If you were asked to picture your biggest cyber threat, chances are you’d see an image of a hooded attacker in a faraway country. But you’d be wrong. The greatest danger isn’t posed by an anonymous criminal, it’s more likely to be somebody across the office unsuspectingly clicking on a malicious link.
This disconnect between perceived threat and reality is hardly surprising because these hacker images are shown repeatedly in the media. In the past year alone we’ve seen a number of high-profile cyberattacks featuring prominently in the news cycle, focusing the attention of business leaders on these external threats.
Yet in Verizon’s latest Data Breach Investigation Report, two out of every three examples of malware linked to data breaches were installed via malicious email attachments. Research from Microsoft found that almost one in four recipients will open a phishing email when they receive it.
These emails are no longer something your aunt clicks on to send money to some African prince who promises a share of the family fortune. They’re sophisticated and personalised messages – often claiming to be from your bank, a government department or your employer’s HR department. In some cases it takes a trained eye to see through the charade.
At a recent Microsoft roundtable, featuring a number of chief information security officers (CISOs) from top Australian organisations, this emerged as the key universal threat. IT departments have been talking about the need for security education for as long as people have had personal computers.
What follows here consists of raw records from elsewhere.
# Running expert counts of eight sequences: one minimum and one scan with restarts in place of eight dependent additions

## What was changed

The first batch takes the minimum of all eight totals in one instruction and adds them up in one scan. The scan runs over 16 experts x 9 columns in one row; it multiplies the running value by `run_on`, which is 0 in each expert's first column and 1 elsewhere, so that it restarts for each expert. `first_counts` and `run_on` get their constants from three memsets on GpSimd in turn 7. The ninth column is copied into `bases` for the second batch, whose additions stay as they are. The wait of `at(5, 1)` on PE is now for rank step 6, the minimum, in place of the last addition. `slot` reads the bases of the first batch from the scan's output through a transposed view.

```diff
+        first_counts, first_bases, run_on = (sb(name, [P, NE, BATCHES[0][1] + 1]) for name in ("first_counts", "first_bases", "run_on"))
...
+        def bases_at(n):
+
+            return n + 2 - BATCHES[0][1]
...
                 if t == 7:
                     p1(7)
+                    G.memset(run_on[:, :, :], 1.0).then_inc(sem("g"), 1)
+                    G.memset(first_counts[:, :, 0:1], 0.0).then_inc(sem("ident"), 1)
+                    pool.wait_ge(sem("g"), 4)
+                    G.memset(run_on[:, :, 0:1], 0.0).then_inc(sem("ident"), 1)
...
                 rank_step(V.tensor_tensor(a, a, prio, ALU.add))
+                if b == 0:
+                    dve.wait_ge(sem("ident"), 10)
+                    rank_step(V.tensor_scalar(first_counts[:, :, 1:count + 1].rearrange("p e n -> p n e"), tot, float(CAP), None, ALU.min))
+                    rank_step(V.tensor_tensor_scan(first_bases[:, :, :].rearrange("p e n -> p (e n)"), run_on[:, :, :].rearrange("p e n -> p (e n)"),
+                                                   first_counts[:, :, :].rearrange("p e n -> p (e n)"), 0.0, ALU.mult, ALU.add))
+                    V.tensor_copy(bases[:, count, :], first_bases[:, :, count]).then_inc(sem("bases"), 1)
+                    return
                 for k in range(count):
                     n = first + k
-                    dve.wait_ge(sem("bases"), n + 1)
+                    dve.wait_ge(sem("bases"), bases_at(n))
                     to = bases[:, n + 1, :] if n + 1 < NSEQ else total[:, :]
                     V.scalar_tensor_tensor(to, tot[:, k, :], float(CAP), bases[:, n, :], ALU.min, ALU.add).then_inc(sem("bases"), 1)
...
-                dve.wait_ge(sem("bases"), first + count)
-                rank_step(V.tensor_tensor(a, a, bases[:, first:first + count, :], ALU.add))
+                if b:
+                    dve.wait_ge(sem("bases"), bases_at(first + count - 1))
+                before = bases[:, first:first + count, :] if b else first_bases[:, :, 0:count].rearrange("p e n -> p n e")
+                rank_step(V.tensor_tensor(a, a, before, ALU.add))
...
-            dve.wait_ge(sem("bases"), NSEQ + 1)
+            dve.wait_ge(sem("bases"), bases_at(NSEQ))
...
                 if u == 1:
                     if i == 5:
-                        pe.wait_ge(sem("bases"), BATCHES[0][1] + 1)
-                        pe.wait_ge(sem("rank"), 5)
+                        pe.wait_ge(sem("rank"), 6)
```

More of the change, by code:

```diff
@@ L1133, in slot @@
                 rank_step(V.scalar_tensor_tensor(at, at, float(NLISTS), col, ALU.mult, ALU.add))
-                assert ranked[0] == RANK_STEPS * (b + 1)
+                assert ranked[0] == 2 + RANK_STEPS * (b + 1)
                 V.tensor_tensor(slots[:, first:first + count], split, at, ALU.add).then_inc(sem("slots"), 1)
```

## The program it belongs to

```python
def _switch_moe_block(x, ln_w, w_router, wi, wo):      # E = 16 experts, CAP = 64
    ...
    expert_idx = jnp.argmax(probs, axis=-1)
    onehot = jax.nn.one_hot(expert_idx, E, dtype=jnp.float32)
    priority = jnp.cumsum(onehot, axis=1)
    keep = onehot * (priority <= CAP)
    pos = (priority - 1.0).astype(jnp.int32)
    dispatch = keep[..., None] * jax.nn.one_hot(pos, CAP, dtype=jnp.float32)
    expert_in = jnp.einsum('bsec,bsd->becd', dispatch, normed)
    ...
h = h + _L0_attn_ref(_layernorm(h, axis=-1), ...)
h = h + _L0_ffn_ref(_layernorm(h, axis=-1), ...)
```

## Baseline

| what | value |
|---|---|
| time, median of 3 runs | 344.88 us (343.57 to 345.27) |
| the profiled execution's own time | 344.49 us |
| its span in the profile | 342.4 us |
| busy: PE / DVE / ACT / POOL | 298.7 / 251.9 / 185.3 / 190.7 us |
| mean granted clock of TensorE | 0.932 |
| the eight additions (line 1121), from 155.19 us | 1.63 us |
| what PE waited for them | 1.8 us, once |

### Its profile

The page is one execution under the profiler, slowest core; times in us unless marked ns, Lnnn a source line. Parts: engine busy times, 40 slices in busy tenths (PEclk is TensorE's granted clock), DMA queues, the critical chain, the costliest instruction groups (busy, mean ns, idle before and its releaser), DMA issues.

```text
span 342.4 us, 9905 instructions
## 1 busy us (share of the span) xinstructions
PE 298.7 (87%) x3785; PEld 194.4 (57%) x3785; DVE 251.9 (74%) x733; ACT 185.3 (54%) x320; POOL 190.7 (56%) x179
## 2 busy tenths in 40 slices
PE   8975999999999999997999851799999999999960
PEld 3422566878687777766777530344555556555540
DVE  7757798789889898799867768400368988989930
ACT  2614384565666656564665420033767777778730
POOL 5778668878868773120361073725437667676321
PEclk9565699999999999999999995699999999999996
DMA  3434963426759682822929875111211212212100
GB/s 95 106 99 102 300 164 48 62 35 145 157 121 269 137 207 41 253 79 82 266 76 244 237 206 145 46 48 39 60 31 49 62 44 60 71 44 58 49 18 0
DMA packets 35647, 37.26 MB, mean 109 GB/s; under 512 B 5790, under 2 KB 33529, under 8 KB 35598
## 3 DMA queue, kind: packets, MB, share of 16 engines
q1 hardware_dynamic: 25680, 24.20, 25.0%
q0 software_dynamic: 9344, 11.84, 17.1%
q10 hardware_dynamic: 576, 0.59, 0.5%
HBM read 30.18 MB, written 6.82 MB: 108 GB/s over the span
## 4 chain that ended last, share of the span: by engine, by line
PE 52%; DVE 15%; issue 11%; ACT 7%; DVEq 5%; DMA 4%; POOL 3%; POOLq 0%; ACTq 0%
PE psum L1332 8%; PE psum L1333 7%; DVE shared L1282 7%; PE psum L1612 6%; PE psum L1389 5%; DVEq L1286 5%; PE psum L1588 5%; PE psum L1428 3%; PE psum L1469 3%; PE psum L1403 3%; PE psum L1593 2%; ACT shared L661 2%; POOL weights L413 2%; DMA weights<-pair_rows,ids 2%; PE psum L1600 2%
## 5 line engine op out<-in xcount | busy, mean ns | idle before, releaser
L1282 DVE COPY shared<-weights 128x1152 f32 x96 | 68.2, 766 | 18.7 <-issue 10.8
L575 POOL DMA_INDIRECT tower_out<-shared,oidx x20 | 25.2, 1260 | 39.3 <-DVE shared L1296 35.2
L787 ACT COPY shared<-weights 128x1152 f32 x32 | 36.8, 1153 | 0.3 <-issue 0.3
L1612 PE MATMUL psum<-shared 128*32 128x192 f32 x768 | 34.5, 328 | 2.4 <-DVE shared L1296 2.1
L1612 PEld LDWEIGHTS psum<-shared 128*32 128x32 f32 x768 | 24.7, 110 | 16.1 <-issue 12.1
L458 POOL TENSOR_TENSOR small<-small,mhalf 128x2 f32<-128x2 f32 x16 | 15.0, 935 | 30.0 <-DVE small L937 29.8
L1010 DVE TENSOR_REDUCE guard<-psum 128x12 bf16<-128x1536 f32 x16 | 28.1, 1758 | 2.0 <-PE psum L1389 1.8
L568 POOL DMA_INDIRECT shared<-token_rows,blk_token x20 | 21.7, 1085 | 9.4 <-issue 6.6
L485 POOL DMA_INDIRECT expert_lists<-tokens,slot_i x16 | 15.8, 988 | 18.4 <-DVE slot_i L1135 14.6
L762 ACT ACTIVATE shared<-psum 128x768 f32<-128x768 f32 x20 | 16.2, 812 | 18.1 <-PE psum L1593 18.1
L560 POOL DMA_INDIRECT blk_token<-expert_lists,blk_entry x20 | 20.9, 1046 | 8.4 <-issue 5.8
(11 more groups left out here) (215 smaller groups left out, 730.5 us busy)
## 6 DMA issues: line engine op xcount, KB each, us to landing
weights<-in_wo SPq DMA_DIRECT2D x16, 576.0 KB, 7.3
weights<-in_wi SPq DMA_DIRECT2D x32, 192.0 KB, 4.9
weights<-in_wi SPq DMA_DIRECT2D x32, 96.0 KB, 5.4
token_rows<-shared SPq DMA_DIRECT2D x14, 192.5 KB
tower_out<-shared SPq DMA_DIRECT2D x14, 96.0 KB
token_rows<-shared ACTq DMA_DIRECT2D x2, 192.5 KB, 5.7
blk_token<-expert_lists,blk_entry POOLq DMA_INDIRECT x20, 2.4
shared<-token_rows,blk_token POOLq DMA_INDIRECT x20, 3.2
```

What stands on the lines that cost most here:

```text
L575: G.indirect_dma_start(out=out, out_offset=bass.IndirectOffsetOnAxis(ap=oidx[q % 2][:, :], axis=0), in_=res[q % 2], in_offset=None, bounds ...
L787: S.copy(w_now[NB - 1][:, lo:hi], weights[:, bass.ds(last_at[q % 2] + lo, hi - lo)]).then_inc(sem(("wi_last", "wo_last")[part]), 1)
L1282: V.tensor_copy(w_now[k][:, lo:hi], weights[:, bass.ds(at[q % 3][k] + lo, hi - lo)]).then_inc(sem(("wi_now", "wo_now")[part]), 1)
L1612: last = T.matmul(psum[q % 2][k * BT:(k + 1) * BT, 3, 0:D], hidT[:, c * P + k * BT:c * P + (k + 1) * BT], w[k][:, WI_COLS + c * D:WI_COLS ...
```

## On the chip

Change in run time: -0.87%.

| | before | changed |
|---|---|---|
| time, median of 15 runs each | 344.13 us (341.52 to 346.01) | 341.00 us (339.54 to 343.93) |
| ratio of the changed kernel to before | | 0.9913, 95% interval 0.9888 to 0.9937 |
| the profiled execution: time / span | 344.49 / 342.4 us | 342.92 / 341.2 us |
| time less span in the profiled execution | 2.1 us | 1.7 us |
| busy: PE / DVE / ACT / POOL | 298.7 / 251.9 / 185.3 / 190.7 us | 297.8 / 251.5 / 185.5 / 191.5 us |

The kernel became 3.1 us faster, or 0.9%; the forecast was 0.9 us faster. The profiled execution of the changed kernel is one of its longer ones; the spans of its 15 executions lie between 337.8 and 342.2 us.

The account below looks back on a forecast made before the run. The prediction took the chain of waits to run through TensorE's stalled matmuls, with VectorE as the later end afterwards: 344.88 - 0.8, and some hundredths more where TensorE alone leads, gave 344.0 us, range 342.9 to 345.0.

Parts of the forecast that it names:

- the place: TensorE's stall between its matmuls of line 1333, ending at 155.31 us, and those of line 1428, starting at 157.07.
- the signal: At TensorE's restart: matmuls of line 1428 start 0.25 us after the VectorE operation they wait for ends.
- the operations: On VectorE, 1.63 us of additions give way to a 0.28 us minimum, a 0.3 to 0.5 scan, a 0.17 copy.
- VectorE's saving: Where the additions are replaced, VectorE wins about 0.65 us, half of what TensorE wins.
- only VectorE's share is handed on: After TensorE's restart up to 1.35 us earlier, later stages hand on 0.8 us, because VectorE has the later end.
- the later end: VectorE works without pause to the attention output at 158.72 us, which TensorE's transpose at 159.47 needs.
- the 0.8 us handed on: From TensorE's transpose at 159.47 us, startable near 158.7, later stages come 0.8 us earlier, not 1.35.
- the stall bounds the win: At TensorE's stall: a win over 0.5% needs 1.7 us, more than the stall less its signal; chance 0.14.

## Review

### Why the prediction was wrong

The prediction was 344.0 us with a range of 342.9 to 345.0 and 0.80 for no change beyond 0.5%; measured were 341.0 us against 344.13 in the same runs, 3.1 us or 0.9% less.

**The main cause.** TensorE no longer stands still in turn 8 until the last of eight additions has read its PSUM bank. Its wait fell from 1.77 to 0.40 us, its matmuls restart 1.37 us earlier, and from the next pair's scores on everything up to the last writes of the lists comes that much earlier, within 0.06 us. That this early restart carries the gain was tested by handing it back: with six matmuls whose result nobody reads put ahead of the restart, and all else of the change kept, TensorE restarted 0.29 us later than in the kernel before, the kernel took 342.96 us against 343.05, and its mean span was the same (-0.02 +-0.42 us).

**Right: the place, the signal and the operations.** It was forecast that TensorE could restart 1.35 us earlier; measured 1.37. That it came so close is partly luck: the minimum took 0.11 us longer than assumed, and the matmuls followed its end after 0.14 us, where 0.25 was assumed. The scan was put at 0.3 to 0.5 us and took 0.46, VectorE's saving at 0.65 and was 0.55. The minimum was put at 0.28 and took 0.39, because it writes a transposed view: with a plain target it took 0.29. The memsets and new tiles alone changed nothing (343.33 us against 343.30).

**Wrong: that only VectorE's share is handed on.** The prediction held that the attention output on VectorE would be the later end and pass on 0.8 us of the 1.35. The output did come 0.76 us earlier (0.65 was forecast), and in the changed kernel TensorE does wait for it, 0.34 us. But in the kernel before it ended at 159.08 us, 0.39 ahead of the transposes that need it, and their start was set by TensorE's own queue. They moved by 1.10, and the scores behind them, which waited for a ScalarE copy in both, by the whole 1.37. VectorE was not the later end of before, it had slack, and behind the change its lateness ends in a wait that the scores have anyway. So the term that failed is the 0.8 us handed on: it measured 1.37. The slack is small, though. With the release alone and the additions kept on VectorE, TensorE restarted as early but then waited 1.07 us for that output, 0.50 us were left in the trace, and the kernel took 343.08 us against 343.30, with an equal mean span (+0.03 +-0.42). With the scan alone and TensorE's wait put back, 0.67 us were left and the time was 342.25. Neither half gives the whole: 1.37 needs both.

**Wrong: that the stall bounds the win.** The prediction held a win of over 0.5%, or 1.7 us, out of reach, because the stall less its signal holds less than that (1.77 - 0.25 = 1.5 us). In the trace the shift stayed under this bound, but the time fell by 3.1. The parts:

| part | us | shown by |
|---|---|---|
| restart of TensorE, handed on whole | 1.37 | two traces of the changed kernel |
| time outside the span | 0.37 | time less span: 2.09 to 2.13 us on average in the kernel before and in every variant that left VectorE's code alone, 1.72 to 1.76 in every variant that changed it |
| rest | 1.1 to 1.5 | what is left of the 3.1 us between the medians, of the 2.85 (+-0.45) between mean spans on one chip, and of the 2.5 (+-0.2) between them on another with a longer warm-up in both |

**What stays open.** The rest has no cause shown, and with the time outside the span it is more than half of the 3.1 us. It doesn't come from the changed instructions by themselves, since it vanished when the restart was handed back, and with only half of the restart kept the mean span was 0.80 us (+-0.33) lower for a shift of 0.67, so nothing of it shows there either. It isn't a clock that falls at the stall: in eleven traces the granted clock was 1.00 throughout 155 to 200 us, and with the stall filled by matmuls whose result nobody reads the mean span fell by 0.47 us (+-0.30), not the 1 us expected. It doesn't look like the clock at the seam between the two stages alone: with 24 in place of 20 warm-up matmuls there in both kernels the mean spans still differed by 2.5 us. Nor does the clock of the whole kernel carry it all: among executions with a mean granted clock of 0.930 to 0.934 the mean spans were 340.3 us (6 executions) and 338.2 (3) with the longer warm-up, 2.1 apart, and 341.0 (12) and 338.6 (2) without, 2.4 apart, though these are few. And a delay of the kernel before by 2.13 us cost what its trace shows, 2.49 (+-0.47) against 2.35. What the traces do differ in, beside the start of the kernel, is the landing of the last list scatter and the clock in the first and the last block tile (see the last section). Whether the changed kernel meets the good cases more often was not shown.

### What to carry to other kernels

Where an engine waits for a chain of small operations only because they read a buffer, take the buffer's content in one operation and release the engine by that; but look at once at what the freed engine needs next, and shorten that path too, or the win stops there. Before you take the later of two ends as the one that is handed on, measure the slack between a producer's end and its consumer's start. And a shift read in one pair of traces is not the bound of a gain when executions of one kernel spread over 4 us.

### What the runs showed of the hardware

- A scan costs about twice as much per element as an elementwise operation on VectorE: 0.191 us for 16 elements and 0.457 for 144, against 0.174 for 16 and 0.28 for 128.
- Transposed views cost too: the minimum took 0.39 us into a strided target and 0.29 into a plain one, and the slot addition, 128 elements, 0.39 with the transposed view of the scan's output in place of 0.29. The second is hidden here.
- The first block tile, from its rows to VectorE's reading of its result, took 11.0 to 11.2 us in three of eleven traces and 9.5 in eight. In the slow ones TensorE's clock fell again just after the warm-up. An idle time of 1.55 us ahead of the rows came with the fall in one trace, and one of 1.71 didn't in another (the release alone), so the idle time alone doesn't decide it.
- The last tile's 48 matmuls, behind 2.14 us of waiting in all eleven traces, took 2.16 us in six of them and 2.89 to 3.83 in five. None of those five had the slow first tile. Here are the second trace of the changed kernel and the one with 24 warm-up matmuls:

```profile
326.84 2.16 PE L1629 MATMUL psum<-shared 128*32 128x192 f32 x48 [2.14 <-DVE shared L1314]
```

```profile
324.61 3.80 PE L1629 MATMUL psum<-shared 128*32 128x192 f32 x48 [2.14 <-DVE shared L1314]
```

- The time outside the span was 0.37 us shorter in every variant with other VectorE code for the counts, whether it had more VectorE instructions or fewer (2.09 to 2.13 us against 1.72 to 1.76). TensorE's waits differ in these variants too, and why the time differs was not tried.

But when it comes to minimising cyber risk, it’s important to make everybody in your organisation understand they have a role to play.
While it’s human nature for people to click on malicious links, Steve Glynn – a former CISO for ANZ Banking Group who now consults on privacy and cybersecurity as a Principal with elevenM Consulting – advises clients to shift focus. “We should be measuring the number of people who report a phishing attack because that turns everybody into a potential early warning system like canaries in a coalmine,” he says.
The internet of threats
Billions of sensors are being embedded into almost everything around us. Research firm IDC predicts the number of connections to this internet of things (IoT) will grow from about 15 billion at the end of 2016 to more than 82 billion in 2025.
It has huge potential benefits in healthcare, allowing patients to be monitored from the comfort of their homes. More broadly, these sensors are powering the development of smart cities that help people accurately measure electricity usage and will eventually guide driverless cars.
The biggest concern for many security leaders is that it’s moving too quickly for security to keep pace – providing a huge number of potential entry points for hackers to access sensitive data or even gain control of critical infrastructure.
“IoT is growing at an astonishing velocity and creating a massive attack surface,” Telstra CISO, Craig Hancock, says. “It’s moving at an incredible pace and the entire industry is now playing catch up to embed security.”
Just think about the ability to hack remotely into people’s homes or take control of a plane during its flight. Shared connectivity is one of the great benefits of building this global sensor network but it must be supported by adequate security measures.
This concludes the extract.